#### What you are asked to do:
I would like you to return all of the records exactly as they stand.

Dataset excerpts
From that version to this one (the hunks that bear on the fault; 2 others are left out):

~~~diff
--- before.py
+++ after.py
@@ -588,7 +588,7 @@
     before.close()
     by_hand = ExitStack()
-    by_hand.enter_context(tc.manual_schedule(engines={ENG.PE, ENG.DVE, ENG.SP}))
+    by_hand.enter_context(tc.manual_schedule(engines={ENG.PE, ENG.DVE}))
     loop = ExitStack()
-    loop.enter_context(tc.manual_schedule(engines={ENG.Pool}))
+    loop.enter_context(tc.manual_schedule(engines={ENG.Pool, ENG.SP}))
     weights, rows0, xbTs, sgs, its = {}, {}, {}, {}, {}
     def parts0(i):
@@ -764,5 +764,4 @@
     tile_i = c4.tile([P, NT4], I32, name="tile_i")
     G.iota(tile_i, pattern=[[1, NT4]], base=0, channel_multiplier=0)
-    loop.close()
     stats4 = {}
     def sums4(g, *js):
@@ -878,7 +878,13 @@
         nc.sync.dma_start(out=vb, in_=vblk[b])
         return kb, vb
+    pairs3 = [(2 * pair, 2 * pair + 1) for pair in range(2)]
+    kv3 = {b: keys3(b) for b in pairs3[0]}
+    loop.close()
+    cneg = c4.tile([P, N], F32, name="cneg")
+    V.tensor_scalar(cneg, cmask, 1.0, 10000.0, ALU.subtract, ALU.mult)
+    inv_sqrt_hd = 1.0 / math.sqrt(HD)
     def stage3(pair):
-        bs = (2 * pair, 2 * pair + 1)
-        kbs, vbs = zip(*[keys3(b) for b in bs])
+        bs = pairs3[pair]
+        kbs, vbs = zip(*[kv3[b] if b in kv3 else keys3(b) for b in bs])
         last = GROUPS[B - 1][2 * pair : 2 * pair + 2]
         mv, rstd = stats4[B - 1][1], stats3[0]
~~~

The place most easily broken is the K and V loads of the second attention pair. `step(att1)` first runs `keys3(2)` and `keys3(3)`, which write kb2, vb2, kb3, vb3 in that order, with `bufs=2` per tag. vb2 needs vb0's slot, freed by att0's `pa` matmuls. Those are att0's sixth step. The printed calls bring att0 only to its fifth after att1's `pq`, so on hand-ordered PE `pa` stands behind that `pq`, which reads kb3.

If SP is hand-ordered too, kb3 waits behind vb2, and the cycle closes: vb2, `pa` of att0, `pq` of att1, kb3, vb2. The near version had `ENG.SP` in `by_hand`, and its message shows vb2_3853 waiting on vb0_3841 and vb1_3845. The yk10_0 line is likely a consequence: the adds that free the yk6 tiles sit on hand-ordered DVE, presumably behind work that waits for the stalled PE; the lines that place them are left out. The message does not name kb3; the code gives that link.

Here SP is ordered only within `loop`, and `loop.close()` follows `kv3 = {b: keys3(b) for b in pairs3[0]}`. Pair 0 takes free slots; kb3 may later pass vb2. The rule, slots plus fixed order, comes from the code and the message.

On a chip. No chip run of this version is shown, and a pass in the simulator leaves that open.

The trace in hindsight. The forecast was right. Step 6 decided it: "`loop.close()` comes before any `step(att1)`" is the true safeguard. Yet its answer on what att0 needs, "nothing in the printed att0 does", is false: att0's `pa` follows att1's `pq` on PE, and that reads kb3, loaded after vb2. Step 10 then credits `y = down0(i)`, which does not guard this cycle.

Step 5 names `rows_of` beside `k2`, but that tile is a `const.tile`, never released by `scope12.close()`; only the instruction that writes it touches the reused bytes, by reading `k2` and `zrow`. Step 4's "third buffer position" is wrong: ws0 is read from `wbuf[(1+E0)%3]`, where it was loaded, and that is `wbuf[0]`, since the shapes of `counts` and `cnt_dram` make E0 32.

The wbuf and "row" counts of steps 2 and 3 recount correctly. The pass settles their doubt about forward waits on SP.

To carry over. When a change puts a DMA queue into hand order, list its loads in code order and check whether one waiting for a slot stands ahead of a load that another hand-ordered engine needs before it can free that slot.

#### Result:
From that version to this one (the hunks that bear on the fault; 2 others are left out):

~~~diff
--- before.py
+++ after.py
@@ -588,7 +588,7 @@
     before.close()
     by_hand = ExitStack()
-    by_hand.enter_context(tc.manual_schedule(engines={ENG.PE, ENG.DVE, ENG.SP}))
+    by_hand.enter_context(tc.manual_schedule(engines={ENG.PE, ENG.DVE}))
     loop = ExitStack()
-    loop.enter_context(tc.manual_schedule(engines={ENG.Pool}))
+    loop.enter_context(tc.manual_schedule(engines={ENG.Pool, ENG.SP}))
     weights, rows0, xbTs, sgs, its = {}, {}, {}, {}, {}
     def parts0(i):
@@ -764,5 +764,4 @@
     tile_i = c4.tile([P, NT4], I32, name="tile_i")
     G.iota(tile_i, pattern=[[1, NT4]], base=0, channel_multiplier=0)
-    loop.close()
     stats4 = {}
     def sums4(g, *js):
@@ -878,7 +878,13 @@
         nc.sync.dma_start(out=vb, in_=vblk[b])
         return kb, vb
+    pairs3 = [(2 * pair, 2 * pair + 1) for pair in range(2)]
+    kv3 = {b: keys3(b) for b in pairs3[0]}
+    loop.close()
+    cneg = c4.tile([P, N], F32, name="cneg")
+    V.tensor_scalar(cneg, cmask, 1.0, 10000.0, ALU.subtract, ALU.mult)
+    inv_sqrt_hd = 1.0 / math.sqrt(HD)
     def stage3(pair):
-        bs = (2 * pair, 2 * pair + 1)
-        kbs, vbs = zip(*[keys3(b) for b in bs])
+        bs = pairs3[pair]
+        kbs, vbs = zip(*[kv3[b] if b in kv3 else keys3(b) for b in bs])
         last = GROUPS[B - 1][2 * pair : 2 * pair + 2]
         mv, rstd = stats4[B - 1][1], stats3[0]
~~~

The place most easily broken is the K and V loads of the second attention pair. `step(att1)` first runs `keys3(2)` and `keys3(3)`, which write kb2, vb2, kb3, vb3 in that order, with `bufs=2` per tag. vb2 needs vb0's slot, freed by att0's `pa` matmuls. Those are att0's sixth step. The printed calls bring att0 only to its fifth after att1's `pq`, so on hand-ordered PE `pa` stands behind that `pq`, which reads kb3.

If SP is hand-ordered too, kb3 waits behind vb2, and the cycle closes: vb2, `pa` of att0, `pq` of att1, kb3, vb2. The near version had `ENG.SP` in `by_hand`, and its message shows vb2_3853 waiting on vb0_3841 and vb1_3845. The yk10_0 line is likely a consequence: the adds that free the yk6 tiles sit on hand-ordered DVE, presumably behind work that waits for the stalled PE; the lines that place them are left out. The message does not name kb3; the code gives that link.

Here SP is ordered only within `loop`, and `loop.close()` follows `kv3 = {b: keys3(b) for b in pairs3[0]}`. Pair 0 takes free slots; kb3 may later pass vb2. The rule, slots plus fixed order, comes from the code and the message.

On a chip. No chip run of this version is shown, and a pass in the simulator leaves that open.

The trace in hindsight. The forecast was right. Step 6 decided it: "`loop.close()` comes before any `step(att1)`" is the true safeguard. Yet its answer on what att0 needs, "nothing in the printed att0 does", is false: att0's `pa` follows att1's `pq` on PE, and that reads kb3, loaded after vb2. Step 10 then credits `y = down0(i)`, which does not guard this cycle.

Step 5 names `rows_of` beside `k2`, but that tile is a `const.tile`, never released by `scope12.close()`; only the instruction that writes it touches the reused bytes, by reading `k2` and `zrow`. Step 4's "third buffer position" is wrong: ws0 is read from `wbuf[(1+E0)%3]`, where it was loaded, and that is `wbuf[0]`, since the shapes of `counts` and `cnt_dram` make E0 32.

The wbuf and "row" counts of steps 2 and 3 recount correctly. The pass settles their doubt about forward waits on SP.

To carry over. When a change puts a DMA queue into hand order, list its loads in code order and check whether one waiting for a slot stands ahead of a load that another hand-ordered engine needs before it can free that slot.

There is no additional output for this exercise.